“The mission of communicating life to others”
One of the newest members of the “Flame of Hope” family is a four-year-old boy called Anand. Anand suffers from cerebral palsy. His mother suffers from mental illness. His father, a labourer, travels far each day to get whatever work he can. There is no one to care for Anand.
Sr Ann Francesca welcomed him in to her home with open arms. She describes him as full of the joy of living, with a light in his eyes and a determination to be able to do whatever other children can do. ‘Anand’ literally means ‘joy’. Anand is one of 50 children at the Flame of Hope.
Sr Ann Francesca, who is originally from Poland, used to work with Mother Teresa in Calcutta. She founded the Flame of Hope for physically and mentally challenged children in Kurseong, near Darjeeling, West Bengal some eight years ago.
Custody
Mother Teresa used to say to Sr Ann Francesca: “when you are on the street don’t keep custody of the eyes but look for poor people”. Another recent arrival at Flame of Hope is Munna. Sr Ann Francesca had seen him on the road a few times, half-dressed, barefoot, dragging one leg while walking. As the weather got colder, she got increasingly worried. In the winter, she says, “even poor people put on more clothes”, but the boy still appeared disheveled.
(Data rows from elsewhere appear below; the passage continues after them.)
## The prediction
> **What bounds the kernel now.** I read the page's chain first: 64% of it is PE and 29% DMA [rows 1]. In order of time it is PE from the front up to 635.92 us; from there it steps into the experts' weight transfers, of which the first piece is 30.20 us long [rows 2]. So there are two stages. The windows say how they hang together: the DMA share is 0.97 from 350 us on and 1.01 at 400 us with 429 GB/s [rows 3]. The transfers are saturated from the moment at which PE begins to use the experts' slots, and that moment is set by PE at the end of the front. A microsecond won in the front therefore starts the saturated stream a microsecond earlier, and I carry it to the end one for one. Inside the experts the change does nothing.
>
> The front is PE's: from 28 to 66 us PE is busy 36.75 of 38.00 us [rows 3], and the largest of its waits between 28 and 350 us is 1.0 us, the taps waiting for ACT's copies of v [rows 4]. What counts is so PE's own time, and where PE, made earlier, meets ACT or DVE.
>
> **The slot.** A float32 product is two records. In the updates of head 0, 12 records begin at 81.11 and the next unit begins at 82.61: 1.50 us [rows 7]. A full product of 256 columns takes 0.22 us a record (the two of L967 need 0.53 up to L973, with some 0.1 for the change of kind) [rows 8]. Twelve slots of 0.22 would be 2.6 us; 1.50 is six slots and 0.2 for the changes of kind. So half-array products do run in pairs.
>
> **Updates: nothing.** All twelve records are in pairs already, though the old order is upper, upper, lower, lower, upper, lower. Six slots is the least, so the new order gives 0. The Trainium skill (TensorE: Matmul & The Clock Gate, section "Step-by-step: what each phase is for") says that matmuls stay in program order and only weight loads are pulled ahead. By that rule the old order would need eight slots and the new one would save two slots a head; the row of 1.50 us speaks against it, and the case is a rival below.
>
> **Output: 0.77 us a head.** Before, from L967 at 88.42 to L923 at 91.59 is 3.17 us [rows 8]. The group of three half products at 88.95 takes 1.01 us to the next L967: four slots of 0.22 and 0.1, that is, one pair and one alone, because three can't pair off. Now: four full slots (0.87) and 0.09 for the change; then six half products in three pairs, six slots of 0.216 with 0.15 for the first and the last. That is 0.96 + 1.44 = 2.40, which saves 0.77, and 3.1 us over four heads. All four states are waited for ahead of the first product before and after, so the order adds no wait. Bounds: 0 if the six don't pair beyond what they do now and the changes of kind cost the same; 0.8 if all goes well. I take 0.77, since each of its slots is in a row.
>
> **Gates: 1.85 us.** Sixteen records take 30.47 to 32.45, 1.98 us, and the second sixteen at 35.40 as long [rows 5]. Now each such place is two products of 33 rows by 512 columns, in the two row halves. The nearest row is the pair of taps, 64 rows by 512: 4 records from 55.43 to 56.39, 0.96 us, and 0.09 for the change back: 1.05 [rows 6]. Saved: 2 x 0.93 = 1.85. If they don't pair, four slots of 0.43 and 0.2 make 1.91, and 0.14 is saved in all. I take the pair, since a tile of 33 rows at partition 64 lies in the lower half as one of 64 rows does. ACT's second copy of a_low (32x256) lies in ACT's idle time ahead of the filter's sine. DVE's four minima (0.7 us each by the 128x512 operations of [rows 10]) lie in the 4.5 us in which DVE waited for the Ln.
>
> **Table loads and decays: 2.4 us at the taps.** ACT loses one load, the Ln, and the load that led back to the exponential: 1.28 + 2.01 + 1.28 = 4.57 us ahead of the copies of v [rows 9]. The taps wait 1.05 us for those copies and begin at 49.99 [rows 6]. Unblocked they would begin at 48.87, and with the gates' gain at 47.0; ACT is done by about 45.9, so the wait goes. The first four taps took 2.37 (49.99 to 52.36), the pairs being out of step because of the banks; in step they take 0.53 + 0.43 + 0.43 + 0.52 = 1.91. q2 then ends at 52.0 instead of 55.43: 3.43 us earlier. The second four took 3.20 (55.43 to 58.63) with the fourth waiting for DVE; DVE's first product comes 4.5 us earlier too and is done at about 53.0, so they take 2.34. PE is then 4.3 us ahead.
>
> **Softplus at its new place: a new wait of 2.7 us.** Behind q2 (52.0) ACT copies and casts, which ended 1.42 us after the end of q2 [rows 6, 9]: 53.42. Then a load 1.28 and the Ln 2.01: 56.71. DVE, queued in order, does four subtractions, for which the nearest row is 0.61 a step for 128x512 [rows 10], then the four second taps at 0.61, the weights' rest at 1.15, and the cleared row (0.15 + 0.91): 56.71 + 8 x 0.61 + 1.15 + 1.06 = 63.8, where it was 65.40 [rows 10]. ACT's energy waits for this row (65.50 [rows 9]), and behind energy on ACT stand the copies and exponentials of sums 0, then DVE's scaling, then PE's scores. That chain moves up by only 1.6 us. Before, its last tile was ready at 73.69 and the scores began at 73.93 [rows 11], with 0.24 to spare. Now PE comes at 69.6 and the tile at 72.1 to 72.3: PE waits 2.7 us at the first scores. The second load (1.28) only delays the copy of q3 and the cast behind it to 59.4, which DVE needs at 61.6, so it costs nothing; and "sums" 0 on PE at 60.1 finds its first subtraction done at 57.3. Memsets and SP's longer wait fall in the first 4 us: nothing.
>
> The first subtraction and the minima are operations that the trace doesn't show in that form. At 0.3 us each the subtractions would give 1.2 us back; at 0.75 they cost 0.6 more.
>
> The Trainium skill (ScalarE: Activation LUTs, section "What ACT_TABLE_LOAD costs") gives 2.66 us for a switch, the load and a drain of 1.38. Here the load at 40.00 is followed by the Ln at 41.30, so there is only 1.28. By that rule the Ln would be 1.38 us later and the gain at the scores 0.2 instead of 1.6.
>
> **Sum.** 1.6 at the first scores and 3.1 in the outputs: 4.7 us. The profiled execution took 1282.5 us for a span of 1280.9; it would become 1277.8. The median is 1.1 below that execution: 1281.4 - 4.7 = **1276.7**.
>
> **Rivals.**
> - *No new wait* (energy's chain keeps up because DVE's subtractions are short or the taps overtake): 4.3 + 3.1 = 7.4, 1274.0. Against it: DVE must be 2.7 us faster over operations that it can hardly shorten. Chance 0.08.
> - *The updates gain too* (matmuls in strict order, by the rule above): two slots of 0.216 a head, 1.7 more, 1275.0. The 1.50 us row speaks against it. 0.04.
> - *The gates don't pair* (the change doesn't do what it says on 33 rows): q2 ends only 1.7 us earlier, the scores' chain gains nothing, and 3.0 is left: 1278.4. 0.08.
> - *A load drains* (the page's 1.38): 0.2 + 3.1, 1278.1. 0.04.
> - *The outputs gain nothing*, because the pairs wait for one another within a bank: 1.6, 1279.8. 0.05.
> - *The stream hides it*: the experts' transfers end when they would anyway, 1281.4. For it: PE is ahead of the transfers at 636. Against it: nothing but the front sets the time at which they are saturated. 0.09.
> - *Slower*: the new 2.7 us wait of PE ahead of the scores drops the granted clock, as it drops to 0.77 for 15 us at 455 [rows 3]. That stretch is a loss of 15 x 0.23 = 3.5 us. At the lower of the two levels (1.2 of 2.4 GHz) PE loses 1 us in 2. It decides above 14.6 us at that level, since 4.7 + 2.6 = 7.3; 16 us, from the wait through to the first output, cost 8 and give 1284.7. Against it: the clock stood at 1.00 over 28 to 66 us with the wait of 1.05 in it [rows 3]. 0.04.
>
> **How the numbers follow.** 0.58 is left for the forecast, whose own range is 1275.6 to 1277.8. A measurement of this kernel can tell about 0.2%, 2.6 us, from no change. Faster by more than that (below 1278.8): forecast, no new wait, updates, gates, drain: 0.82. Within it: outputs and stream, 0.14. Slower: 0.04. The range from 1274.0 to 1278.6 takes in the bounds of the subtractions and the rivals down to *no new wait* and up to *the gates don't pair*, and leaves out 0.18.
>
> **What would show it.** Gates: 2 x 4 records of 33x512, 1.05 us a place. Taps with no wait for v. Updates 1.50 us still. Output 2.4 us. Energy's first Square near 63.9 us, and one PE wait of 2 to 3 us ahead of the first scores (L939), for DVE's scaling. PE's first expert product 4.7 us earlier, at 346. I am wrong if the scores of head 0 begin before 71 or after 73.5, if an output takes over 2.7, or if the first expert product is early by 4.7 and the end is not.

Eventually she found where he lived: a shack built of bamboo and old rice bags, a shelter that wasn’t really one at all, offering protection neither from cold nor heat, wild animals nor thieves – not that there was anything to steal. She found out that Munna is about eight years old, that he has a very large tumor on his back, and has no bowel control due to birth defects.
She took him back to her home and washed him. She says “you could see the joy as he looked at himself dressed, I suppose, not believing it was him”. Next day she took him to hospital. Following a series of tests she was told that the likelihood of being able to do anything more than slightly extend his limited lifespan is slim; any treatment is risky.
It has taken Ann Francesca a while to accept this as God’s will for Munna, especially when she sees him content at play. She has always been persuasive in raising the money necessary to provide even expensive medical care for the children but has come to accept that “not everything is in our power or can be achieved with money and skills”.
For now, Munna behaves just like the other children, and when necessary comes to her and whispers that it’s time to change his diapers. She is glad at least to be able to protect him from the humiliation of walking around dirty and smelling.
She refers to John’s Gospel (10:10) “I came that they might have life and have it to the full…”. It seems that for Munna, she says, this ‘fullness’ is to feel loved, to have joyful days, not to suffer from an empty stomach, to be able to laugh with his friends, and have the possibility of attending school.
In A Secular Age, Charles Taylor asks why, for 1,500 years, it was virtually impossible not to believe in God, yet nowadays many people find unbelief not only easy but practically inescapable. The main bulwark against belief today, he says, is our “buffered selves”; the way we have become isolated, closed in on ourselves and (so we think) invulnerable. And this is the reality for many people, despite Facebook, Twitter, snapchat, and instagram. In fact, these technologies only make things worse because they can provide the illusion of communion and intimacy with others.
“Our technological society has succeeded in multiplying occasions of pleasure, yet has found it very difficult to engender joy”, Pope Francis says, in his exhortation The Joy of the Gospel (n. 7). He goes on to say: “those who enjoy life most are those who leave security on the shore and become excited by the mission of communicating life to others” (n. 9).
It is interesting how often Sr Ann Francesca uses the word “joy”. Since meeting her I have wanted to see what she sees, believe what she believes, and encounter for myself the living God who has given her such genuine inner freedom and daily replenishes her sense of the joy of the Gospel.
It is no wonder that she has already attracted several vocations, and that volunteers come to work with her from all over the world. Pray for her, and those entrusted to her care.
God is with us
In The Joy of the Gospel, Pope Francis refers to joy nearly 100 times. Our joy comes from knowing that God is with us; that even though we are sinners, the Lord has looked upon us with mercy.
Joy is the opposite of desolation (n 2). It is to be found in little things (n 4). It is a characteristic of genuine discipleship (n 5) and is often found among the poor (n 7). Lack of joy leads to narrowness and self-absorption (n 8). The work of evangelisation fills us with joy (n 9). The enemy of joy is a sterile pessimism (n 84).